En ese rompecabezas, Tilak Varma es una pieza delicada. Puede entrar en el top‑3, puede estabilizar el medio, puede ser un finisher agresivo. Pero no puede hacerlo todo a la vez. India tiene que decidir qué versión de Tilak quiere… y sostenerla.

Afganistán, rival para experimentar… pero no para relajarse

De Villiers lo dejó claro: India tiene calidad suficiente para competir con Afganistán. La profundidad del plantel permite “jugar un poco” con el XI en un formato tan volátil como el T20.

Pero el sudafricano también subrayó otro punto clave: la claridad de roles será “increíblemente importante” ante una selección a la que considera peligrosa. Afganistán, con su batería de spinners y un estilo directo, castiga la confusión. Si India duda en su plan, lo paga.

El riesgo para India no es solo perder un partido. Es llegar al duelo histórico contra Japón y, más adelante, a los Asian Games 2026, con un orden de bateo que todavía se siente experimental.
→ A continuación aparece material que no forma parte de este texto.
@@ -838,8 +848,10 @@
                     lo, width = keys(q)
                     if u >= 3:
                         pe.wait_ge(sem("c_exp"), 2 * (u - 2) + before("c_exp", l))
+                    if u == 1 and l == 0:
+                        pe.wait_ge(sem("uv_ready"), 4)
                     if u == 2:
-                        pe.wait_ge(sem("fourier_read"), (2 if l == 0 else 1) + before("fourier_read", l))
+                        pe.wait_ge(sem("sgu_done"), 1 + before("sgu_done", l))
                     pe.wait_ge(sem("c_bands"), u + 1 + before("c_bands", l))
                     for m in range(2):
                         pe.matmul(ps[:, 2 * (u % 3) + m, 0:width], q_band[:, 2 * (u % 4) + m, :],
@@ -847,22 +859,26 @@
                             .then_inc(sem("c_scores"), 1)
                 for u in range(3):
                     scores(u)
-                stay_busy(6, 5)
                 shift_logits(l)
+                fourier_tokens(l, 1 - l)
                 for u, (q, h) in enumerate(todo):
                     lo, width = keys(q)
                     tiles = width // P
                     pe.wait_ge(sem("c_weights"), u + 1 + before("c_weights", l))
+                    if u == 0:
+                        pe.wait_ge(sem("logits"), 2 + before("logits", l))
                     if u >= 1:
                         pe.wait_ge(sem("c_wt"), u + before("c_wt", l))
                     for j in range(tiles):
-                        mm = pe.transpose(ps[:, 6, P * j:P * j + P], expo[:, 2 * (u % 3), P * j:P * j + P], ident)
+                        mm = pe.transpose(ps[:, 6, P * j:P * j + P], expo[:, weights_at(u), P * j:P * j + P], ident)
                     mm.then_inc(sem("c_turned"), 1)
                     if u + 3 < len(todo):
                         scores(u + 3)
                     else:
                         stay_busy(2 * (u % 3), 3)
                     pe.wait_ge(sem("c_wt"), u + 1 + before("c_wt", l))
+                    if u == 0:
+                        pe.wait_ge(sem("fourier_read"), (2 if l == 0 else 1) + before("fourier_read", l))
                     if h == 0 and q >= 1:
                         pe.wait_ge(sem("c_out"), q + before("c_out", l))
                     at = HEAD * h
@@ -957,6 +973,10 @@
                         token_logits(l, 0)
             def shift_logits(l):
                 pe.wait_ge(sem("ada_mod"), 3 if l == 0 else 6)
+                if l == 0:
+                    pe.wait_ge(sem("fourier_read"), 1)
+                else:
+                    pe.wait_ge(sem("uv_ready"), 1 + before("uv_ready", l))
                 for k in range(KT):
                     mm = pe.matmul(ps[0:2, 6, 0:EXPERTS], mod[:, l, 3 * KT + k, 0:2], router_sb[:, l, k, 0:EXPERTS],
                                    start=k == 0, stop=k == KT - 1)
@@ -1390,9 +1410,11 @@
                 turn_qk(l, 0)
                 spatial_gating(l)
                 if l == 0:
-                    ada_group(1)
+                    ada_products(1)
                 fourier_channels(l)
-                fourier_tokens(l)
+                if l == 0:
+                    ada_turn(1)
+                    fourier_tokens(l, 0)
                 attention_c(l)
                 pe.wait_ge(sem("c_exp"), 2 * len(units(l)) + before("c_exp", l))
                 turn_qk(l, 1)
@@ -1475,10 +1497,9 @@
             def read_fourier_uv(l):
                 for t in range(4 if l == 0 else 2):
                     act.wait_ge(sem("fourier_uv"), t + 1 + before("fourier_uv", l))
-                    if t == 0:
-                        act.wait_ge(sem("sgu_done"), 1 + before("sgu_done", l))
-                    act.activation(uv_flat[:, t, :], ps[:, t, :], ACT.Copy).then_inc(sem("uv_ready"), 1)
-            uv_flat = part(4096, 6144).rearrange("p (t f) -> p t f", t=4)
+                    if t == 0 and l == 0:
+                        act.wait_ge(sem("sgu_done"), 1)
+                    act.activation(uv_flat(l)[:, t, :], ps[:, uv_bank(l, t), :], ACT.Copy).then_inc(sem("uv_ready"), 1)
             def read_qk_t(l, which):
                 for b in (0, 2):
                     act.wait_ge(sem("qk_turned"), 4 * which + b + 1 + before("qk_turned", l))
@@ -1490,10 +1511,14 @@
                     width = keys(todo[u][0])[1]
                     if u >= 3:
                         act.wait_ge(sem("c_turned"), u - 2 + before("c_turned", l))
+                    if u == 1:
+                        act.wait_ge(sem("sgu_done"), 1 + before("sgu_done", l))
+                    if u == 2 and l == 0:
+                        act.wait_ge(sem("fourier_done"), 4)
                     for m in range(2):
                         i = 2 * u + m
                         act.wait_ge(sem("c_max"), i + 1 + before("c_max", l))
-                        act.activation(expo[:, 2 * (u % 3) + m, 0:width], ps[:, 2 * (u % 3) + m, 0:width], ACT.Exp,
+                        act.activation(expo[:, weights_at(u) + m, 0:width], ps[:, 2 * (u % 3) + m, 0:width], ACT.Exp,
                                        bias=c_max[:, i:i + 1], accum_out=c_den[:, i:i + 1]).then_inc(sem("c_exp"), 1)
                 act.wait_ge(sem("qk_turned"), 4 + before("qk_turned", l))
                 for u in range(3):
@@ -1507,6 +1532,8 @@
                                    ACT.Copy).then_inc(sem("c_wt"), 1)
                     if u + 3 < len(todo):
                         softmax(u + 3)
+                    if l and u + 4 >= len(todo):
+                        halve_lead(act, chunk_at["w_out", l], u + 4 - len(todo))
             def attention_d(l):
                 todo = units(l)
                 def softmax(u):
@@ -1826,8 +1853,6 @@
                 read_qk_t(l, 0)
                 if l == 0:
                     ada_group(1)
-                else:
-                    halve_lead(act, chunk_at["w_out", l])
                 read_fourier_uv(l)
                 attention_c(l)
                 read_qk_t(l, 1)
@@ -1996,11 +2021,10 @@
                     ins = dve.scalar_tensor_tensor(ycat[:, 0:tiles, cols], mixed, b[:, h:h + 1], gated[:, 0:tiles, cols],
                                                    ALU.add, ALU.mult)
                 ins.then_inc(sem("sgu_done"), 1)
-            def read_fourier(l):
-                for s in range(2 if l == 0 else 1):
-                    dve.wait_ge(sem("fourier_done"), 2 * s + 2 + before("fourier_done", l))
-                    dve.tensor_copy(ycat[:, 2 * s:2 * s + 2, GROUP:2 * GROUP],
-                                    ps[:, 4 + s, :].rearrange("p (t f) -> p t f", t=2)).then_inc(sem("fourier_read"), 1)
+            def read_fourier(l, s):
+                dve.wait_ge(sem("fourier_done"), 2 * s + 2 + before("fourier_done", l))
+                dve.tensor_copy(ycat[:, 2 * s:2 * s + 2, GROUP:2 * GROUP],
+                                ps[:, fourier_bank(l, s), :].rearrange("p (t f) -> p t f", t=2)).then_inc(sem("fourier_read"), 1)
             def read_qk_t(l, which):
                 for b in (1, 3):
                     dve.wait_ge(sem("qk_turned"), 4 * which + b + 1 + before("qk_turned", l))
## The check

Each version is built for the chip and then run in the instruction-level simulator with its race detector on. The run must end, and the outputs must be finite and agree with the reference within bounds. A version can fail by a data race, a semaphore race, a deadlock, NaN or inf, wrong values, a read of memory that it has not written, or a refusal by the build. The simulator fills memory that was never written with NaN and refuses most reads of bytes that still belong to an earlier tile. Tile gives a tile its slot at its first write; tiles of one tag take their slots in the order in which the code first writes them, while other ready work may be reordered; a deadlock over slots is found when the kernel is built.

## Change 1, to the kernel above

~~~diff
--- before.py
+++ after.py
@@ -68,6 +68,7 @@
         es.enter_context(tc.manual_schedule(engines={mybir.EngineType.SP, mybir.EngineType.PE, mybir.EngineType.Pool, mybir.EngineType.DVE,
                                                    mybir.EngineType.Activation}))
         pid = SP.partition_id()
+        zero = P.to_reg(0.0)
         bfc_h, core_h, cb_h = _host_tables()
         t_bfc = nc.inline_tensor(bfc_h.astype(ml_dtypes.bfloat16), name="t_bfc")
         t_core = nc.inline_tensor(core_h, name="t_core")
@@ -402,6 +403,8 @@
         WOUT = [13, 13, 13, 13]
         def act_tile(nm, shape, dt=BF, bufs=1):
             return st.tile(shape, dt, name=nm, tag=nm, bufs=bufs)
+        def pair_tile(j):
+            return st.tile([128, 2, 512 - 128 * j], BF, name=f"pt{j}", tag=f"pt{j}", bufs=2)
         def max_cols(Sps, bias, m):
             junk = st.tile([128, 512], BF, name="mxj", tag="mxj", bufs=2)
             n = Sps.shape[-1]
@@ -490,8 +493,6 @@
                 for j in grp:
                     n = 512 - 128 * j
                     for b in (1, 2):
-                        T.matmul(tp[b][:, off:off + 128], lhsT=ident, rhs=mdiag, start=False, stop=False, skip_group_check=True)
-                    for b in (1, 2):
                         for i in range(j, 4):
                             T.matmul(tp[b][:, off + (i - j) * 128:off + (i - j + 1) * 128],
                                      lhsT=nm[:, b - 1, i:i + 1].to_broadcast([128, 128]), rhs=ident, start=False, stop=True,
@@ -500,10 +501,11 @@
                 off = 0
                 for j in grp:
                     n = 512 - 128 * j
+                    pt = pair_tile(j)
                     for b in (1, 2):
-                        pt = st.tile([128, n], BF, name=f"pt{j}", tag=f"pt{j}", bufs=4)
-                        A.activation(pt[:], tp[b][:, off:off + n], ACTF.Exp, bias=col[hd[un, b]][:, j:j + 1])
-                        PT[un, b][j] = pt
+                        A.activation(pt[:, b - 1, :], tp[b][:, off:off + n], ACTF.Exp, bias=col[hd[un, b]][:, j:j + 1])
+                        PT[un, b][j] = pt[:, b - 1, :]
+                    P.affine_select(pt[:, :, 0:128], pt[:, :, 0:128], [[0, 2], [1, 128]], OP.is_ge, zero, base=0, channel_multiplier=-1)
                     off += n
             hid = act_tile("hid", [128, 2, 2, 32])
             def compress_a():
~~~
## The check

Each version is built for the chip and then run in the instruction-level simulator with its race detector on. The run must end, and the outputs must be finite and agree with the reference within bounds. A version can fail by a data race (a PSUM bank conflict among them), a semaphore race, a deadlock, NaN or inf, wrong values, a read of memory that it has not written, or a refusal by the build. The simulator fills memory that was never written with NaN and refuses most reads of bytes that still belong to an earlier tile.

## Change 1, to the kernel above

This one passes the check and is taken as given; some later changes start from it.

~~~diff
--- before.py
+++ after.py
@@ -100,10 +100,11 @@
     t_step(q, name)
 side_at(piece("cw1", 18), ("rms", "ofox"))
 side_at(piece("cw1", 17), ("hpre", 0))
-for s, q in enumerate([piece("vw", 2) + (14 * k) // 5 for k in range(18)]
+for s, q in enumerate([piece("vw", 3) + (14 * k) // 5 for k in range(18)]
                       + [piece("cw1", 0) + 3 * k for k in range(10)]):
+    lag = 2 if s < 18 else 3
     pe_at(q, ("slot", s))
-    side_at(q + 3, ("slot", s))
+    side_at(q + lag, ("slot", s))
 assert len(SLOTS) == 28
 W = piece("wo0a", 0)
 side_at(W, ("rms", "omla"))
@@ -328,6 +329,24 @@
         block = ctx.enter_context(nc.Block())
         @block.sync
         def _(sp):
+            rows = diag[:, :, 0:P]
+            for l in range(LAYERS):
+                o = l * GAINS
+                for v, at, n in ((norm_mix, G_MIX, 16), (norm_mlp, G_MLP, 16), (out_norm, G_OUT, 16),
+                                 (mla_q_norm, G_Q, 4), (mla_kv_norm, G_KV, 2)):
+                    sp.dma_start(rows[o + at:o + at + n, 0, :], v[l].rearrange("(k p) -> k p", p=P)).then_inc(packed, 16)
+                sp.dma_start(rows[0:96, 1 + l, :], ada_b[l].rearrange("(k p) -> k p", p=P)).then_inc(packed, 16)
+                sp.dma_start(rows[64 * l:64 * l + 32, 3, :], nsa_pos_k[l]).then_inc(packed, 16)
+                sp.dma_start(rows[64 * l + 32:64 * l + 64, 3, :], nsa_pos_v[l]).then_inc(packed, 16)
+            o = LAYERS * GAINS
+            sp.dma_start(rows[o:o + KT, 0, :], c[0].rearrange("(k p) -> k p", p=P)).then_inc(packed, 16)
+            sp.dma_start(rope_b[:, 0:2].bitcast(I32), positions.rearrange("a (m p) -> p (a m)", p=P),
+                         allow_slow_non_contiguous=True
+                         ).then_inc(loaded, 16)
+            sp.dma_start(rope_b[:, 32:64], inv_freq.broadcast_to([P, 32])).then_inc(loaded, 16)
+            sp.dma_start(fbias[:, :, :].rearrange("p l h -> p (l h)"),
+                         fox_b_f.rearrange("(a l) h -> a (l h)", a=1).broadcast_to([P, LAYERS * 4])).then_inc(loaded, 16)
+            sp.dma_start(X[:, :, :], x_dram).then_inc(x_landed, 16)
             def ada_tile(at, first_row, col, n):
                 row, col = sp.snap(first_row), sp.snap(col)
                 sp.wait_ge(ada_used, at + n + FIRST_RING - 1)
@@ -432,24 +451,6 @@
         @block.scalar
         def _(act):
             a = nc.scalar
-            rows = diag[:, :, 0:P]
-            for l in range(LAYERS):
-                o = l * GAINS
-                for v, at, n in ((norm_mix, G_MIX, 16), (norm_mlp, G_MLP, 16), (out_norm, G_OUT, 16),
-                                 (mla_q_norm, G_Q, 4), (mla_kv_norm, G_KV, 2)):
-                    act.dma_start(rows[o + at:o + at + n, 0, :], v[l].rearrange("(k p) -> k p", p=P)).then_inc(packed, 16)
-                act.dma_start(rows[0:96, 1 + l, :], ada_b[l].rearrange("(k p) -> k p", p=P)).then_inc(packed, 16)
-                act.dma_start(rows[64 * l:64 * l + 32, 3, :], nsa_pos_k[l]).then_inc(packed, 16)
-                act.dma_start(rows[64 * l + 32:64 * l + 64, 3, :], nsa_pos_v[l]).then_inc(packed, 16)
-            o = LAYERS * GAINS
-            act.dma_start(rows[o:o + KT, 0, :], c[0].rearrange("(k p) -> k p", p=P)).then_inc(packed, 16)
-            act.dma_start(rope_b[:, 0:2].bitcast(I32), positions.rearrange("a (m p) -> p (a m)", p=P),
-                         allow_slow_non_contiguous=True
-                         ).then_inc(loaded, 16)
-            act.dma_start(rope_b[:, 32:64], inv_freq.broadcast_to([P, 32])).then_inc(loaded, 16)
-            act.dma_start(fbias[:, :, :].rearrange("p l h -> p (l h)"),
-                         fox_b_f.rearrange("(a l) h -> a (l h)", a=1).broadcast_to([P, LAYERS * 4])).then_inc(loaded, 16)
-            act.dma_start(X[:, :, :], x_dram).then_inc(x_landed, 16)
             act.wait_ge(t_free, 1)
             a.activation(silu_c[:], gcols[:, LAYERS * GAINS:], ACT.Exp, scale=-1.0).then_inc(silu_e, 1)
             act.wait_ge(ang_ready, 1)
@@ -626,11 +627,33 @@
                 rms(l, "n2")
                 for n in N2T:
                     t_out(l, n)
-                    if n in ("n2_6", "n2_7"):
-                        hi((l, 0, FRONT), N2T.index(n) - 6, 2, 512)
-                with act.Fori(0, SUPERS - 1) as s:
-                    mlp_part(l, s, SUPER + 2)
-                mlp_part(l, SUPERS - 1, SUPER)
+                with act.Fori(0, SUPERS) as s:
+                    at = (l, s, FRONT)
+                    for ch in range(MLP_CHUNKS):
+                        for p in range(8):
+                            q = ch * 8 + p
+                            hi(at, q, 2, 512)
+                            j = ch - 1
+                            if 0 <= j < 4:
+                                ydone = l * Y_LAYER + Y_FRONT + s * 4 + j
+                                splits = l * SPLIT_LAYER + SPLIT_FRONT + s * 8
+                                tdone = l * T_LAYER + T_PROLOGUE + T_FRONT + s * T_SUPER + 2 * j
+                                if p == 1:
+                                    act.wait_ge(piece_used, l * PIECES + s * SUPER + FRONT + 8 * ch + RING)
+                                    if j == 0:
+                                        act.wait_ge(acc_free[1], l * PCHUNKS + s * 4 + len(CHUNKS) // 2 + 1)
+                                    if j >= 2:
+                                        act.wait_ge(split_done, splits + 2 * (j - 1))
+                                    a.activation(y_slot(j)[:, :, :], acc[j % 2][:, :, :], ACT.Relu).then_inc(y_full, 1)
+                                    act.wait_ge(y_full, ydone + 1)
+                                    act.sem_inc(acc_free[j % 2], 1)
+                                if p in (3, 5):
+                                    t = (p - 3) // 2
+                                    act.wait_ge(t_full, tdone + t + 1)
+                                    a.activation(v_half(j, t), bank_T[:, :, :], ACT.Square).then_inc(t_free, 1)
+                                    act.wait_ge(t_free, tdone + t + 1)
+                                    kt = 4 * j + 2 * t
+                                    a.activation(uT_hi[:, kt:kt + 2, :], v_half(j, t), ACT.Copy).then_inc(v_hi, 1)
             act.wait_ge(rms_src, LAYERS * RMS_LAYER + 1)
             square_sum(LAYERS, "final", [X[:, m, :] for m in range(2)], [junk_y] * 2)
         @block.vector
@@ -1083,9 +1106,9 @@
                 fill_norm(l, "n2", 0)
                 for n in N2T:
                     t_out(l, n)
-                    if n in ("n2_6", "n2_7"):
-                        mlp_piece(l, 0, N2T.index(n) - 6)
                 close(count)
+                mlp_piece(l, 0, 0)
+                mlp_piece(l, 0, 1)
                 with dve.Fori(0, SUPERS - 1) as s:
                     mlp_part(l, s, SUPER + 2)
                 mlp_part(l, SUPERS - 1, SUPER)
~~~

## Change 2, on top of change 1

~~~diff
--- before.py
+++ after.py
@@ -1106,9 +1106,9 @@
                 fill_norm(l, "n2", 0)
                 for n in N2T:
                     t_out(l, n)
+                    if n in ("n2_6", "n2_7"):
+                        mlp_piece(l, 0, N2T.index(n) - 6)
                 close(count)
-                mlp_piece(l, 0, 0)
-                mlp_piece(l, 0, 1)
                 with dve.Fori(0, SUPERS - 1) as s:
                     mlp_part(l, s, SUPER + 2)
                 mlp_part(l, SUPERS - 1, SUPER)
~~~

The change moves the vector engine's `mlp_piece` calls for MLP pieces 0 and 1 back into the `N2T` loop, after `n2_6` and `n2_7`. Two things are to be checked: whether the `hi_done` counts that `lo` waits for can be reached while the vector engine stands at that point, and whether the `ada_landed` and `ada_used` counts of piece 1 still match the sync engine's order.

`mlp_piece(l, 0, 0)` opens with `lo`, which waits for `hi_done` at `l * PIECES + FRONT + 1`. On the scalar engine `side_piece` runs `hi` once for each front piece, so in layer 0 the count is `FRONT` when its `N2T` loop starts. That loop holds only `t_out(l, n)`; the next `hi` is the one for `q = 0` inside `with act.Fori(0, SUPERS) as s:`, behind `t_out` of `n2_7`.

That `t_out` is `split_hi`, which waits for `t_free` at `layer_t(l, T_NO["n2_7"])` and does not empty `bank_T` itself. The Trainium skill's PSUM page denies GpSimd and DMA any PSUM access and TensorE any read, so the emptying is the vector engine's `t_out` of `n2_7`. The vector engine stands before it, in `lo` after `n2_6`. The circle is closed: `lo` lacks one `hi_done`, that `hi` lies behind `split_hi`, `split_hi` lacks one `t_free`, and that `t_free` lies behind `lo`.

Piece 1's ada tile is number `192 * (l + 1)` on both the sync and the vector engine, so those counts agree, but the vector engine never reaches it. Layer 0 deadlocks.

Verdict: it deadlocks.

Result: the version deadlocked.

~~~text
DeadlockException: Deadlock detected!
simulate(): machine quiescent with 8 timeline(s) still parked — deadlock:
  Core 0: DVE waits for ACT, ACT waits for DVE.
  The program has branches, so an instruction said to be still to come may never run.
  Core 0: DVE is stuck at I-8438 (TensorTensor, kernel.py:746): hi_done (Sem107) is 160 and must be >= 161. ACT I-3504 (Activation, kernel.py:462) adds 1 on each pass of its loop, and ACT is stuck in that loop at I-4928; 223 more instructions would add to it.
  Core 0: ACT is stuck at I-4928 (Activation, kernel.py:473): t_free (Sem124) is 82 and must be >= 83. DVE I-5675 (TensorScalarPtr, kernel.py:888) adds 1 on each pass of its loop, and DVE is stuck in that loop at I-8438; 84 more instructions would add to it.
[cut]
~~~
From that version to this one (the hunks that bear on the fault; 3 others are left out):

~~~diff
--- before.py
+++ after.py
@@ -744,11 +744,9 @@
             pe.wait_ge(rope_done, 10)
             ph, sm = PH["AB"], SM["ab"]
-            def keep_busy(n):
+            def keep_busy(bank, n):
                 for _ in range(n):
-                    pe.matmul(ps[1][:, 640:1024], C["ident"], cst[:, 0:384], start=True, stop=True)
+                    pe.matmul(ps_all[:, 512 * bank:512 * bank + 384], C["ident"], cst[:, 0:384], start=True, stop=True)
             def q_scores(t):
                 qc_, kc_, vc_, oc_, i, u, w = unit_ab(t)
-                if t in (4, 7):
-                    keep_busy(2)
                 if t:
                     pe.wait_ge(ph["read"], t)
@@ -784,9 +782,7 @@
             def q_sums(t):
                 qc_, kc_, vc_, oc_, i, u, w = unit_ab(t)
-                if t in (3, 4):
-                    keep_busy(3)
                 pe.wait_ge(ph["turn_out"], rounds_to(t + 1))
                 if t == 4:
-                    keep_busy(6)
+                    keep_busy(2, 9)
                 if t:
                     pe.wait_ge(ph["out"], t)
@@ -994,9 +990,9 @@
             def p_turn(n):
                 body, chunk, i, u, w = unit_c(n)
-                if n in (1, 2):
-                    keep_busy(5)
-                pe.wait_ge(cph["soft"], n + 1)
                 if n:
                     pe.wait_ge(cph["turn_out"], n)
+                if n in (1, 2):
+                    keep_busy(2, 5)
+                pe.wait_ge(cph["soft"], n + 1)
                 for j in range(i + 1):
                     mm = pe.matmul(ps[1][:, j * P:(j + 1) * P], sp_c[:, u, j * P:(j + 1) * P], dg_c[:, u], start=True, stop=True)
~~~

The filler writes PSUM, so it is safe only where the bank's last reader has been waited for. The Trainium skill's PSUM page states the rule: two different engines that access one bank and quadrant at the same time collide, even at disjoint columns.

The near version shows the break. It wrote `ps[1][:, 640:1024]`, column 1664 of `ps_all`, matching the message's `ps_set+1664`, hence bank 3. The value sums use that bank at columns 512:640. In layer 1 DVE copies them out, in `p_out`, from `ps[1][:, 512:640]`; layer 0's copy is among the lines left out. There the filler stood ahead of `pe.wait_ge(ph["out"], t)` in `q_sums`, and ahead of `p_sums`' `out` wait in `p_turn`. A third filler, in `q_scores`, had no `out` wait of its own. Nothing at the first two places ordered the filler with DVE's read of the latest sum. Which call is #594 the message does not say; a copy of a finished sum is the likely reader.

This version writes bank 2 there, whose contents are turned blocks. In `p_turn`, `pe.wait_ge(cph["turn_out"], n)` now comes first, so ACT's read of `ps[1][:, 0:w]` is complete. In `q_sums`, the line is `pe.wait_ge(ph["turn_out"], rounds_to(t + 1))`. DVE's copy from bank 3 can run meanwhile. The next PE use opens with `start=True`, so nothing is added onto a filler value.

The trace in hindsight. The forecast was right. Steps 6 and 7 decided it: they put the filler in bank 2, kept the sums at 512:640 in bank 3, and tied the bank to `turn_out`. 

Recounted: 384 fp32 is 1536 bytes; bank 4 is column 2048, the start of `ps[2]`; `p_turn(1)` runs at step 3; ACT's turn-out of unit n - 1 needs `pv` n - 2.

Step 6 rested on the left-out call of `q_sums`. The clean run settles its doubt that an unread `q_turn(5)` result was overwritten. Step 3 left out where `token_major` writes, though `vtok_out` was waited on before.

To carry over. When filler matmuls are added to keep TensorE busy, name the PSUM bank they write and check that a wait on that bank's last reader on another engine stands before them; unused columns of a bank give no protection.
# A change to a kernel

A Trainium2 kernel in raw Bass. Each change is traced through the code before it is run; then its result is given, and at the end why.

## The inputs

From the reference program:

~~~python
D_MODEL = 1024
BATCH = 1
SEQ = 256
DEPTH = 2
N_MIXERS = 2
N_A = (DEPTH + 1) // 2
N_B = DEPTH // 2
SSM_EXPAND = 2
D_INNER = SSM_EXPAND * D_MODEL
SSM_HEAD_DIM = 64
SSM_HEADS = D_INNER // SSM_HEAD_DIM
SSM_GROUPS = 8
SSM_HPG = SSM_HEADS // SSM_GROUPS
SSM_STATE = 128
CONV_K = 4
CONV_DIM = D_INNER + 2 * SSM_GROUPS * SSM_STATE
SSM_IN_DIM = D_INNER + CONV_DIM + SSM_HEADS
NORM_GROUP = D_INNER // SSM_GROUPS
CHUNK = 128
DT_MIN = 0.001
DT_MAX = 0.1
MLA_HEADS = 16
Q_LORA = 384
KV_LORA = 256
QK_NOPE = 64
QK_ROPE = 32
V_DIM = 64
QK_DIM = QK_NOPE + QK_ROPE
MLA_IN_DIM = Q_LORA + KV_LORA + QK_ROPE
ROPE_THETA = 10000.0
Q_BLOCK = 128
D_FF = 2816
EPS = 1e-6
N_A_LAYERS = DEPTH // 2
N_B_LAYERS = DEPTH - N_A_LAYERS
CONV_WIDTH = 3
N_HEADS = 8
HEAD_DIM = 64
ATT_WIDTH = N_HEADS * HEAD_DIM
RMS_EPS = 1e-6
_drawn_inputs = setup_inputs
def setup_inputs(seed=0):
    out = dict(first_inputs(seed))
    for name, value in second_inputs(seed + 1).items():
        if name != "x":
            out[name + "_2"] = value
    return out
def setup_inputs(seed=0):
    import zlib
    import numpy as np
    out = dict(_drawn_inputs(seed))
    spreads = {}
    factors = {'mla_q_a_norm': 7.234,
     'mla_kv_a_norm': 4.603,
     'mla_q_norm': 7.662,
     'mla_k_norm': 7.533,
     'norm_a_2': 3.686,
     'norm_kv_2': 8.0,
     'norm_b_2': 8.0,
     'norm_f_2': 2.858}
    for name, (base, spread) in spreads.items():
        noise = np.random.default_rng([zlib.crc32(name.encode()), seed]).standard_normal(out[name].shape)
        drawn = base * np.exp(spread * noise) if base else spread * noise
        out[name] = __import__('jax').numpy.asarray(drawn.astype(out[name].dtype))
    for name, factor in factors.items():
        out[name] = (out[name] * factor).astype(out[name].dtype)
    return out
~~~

El próximo examen de Tilak Varma

La serie ante Afganistán no definirá la carrera de Tilak Varma, pero sí puede marcar un punto de inflexión en la percepción de su rol. Vicecapitán, números potentes, pero con la obligación de convertir esos destellos en impacto sostenido, y de hacerlo desde una posición definida.

India ya sabe que tiene talento de sobra. Lo que aún no sabe es si puede ordenar ese talento para que funcione bajo presión, partido tras partido.

La respuesta empezará a escribirse el 13 de septiembre. Y una de las primeras miradas, inevitablemente, irá directa al lugar en el que aparezca el nombre de Tilak Varma en la tarjeta de alineación.